*REQUIREMENT*:
Where does the string "danger" occur in the entries below? Copy every line where it does.

______

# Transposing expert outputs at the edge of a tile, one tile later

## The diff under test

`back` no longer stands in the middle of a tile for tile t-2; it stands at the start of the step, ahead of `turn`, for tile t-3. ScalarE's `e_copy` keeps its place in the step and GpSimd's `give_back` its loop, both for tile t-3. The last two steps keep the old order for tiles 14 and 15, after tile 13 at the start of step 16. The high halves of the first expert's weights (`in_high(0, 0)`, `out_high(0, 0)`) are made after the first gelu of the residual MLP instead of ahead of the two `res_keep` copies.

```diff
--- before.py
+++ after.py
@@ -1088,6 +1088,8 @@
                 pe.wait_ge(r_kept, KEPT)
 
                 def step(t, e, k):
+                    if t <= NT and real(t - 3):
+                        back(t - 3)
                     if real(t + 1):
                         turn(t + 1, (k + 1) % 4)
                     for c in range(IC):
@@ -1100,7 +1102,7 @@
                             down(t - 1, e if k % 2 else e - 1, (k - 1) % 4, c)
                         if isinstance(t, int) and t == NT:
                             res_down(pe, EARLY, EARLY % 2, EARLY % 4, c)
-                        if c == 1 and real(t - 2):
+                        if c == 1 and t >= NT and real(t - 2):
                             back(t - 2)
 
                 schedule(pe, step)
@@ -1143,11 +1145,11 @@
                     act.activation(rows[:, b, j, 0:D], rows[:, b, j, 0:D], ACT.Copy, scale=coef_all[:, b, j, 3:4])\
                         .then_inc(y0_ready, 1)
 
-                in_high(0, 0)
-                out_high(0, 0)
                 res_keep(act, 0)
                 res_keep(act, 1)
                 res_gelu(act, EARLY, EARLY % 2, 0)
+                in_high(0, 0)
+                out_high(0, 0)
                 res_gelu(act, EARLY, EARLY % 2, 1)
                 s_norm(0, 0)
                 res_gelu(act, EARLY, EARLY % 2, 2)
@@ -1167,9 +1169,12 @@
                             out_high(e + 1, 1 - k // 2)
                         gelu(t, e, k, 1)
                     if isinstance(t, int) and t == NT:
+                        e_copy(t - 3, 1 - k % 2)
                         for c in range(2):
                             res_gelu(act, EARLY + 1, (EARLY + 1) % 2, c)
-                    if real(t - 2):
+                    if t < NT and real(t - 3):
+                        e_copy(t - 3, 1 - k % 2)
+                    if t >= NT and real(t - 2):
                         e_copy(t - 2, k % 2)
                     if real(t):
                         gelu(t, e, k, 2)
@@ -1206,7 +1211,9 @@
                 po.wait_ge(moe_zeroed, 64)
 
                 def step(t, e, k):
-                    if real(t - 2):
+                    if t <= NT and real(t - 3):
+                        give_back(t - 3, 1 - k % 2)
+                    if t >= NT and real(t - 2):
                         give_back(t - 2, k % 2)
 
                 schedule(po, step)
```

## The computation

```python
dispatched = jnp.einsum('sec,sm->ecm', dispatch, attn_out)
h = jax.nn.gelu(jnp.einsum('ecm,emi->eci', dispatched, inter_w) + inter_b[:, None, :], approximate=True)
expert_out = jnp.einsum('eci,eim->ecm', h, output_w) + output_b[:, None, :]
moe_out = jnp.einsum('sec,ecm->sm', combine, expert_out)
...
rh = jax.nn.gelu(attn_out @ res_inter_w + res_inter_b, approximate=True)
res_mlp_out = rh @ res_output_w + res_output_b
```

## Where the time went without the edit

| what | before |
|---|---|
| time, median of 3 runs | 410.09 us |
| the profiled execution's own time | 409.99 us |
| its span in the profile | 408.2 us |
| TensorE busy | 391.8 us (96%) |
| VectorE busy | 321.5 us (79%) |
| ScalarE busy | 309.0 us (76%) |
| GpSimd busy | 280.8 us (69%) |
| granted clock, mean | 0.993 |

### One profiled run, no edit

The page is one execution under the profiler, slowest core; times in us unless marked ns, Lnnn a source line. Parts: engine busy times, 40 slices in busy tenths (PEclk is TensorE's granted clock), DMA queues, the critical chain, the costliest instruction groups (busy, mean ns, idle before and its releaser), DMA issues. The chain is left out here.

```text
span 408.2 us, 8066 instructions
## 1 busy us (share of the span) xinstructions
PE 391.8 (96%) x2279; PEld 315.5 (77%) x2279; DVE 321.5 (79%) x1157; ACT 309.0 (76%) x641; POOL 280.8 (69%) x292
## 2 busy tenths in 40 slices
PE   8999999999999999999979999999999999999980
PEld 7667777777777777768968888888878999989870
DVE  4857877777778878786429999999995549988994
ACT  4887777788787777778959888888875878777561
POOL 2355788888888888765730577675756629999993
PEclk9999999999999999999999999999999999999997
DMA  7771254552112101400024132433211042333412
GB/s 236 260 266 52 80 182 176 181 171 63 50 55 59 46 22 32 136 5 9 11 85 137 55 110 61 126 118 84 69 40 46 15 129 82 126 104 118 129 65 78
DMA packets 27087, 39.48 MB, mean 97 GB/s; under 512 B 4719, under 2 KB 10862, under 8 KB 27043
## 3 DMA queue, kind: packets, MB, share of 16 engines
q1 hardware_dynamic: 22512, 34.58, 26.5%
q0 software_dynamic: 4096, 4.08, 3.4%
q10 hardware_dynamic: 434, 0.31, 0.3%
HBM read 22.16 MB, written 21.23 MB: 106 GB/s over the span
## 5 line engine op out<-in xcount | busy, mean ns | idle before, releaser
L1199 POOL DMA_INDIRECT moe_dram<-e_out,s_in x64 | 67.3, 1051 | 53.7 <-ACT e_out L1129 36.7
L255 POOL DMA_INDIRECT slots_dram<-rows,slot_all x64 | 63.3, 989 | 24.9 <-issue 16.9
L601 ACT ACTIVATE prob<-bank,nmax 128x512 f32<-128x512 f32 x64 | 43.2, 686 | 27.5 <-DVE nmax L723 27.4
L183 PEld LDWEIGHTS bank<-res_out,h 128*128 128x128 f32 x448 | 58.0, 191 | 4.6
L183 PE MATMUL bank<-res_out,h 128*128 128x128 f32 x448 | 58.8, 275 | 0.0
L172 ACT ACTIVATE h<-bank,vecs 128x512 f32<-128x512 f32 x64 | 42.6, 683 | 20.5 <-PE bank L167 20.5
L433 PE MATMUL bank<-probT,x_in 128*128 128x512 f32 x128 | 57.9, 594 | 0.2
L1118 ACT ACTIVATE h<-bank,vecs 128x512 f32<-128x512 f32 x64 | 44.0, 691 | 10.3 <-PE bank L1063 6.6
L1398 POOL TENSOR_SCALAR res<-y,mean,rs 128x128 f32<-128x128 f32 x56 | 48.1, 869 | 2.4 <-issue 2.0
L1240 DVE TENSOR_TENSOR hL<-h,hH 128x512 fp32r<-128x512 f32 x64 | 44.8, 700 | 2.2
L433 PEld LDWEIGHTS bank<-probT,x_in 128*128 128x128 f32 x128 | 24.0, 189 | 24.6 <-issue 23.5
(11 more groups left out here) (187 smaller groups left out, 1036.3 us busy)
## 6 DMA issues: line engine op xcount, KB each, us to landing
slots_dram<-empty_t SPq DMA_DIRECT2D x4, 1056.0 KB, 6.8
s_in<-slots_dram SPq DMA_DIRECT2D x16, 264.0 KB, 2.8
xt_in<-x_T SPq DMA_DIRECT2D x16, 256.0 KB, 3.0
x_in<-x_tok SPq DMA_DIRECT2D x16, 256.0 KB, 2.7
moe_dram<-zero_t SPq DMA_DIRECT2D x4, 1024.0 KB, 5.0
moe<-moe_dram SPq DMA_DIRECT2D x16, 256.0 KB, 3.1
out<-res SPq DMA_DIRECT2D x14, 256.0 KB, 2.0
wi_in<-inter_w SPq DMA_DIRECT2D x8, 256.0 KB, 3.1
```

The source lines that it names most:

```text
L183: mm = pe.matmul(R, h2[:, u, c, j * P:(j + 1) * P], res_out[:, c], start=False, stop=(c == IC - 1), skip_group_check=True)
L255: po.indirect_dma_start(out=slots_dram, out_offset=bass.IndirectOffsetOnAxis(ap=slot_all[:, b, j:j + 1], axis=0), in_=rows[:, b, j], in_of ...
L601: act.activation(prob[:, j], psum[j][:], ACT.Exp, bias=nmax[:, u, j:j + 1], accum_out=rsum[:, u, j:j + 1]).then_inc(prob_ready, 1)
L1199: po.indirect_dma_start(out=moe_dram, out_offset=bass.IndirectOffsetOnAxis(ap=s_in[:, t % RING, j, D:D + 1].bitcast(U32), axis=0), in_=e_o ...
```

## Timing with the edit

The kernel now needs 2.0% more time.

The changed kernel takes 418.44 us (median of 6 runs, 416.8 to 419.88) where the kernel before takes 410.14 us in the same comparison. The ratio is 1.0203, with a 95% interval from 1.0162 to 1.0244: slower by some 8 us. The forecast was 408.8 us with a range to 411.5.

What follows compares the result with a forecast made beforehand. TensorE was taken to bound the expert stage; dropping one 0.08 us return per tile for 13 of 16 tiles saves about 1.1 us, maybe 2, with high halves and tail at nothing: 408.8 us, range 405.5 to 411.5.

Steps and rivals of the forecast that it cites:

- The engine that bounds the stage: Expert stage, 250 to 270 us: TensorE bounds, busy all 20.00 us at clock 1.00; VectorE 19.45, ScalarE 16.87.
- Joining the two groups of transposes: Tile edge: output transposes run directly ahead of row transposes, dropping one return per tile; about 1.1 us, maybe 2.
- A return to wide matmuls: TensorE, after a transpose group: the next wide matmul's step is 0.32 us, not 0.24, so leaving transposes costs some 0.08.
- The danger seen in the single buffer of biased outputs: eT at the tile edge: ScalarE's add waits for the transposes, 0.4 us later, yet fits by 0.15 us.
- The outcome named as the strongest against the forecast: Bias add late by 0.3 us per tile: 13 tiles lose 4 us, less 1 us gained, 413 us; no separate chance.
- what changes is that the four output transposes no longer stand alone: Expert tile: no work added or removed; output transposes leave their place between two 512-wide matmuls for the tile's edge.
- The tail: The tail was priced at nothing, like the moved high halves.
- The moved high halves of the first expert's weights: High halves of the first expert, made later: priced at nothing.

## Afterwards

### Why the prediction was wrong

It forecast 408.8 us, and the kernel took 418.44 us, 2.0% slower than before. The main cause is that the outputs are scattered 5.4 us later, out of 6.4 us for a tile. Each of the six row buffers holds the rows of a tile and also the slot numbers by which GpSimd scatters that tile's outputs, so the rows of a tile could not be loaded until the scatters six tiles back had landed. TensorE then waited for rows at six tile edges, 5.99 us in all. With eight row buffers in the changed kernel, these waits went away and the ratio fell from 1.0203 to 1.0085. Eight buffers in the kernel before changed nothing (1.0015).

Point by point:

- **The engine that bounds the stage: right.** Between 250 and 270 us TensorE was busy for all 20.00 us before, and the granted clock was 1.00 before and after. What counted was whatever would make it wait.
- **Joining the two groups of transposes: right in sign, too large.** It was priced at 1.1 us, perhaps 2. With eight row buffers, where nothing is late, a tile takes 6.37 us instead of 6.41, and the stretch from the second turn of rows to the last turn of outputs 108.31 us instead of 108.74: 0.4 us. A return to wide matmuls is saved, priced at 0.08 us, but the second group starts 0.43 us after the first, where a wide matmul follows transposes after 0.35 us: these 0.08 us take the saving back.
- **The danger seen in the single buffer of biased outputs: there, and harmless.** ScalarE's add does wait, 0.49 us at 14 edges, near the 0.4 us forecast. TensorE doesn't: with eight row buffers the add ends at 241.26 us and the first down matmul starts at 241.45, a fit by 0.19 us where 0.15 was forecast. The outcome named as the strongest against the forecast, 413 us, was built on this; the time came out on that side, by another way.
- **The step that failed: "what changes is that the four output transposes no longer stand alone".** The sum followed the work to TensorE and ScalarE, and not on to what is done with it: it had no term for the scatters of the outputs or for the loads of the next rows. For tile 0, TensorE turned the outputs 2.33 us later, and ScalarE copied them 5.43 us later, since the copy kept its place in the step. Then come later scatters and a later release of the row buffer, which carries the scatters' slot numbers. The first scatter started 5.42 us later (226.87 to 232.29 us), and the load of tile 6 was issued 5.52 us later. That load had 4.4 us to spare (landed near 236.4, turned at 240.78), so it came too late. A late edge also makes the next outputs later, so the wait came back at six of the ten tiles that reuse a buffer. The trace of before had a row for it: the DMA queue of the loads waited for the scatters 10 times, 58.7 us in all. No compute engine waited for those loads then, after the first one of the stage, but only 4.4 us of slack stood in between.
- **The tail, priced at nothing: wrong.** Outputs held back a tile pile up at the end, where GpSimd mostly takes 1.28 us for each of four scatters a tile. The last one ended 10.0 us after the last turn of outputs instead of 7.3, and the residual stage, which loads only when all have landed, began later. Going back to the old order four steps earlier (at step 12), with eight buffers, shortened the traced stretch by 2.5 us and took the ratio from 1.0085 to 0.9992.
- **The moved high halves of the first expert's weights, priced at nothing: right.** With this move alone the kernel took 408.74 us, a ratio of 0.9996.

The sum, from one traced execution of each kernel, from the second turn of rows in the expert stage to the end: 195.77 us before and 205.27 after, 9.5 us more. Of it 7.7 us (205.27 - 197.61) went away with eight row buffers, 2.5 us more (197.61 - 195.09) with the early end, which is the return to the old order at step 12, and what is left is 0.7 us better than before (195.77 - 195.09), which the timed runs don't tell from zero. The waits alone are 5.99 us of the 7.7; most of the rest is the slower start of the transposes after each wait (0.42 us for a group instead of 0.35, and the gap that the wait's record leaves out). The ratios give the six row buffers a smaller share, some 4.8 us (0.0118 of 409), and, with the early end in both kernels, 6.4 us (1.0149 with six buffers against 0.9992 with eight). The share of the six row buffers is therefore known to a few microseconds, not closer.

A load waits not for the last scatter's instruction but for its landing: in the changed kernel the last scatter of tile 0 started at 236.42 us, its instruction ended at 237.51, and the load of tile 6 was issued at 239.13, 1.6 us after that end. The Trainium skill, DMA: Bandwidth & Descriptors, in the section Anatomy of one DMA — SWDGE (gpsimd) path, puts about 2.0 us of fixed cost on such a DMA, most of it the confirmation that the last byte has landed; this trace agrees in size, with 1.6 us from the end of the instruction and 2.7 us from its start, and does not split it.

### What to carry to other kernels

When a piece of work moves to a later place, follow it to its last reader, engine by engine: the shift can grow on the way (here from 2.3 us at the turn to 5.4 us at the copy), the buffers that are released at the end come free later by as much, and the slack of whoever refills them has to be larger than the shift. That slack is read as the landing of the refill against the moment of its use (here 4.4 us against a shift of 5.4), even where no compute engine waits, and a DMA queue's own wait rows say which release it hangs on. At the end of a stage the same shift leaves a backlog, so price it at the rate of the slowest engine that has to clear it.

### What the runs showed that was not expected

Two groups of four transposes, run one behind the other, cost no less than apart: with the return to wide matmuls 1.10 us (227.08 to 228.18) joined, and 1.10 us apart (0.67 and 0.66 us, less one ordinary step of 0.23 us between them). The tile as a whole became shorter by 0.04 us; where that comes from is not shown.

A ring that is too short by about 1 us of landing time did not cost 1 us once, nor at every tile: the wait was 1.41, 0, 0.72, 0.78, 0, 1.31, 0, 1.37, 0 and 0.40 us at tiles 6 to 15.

______

*TASK RESULT*:
- The danger seen in the single buffer of biased outputs: eT at the tile edge: ScalarE's add waits for the transposes, 0.4 us later, yet fits by 0.15 us.
- **The danger seen in the single buffer of biased outputs: there, and harmless.** ScalarE's add does wait, 0.49 us at 14 edges, near the 0.4 us forecast. TensorE doesn't: with eight row buffers the add ends at 241.26 us and the first down matmul starts at 241.45, a fit by 0.19 us where 0.15 was forecast. The outcome named as the strongest against the forecast, 413 us, was built on this; the time came out on that side, by another way.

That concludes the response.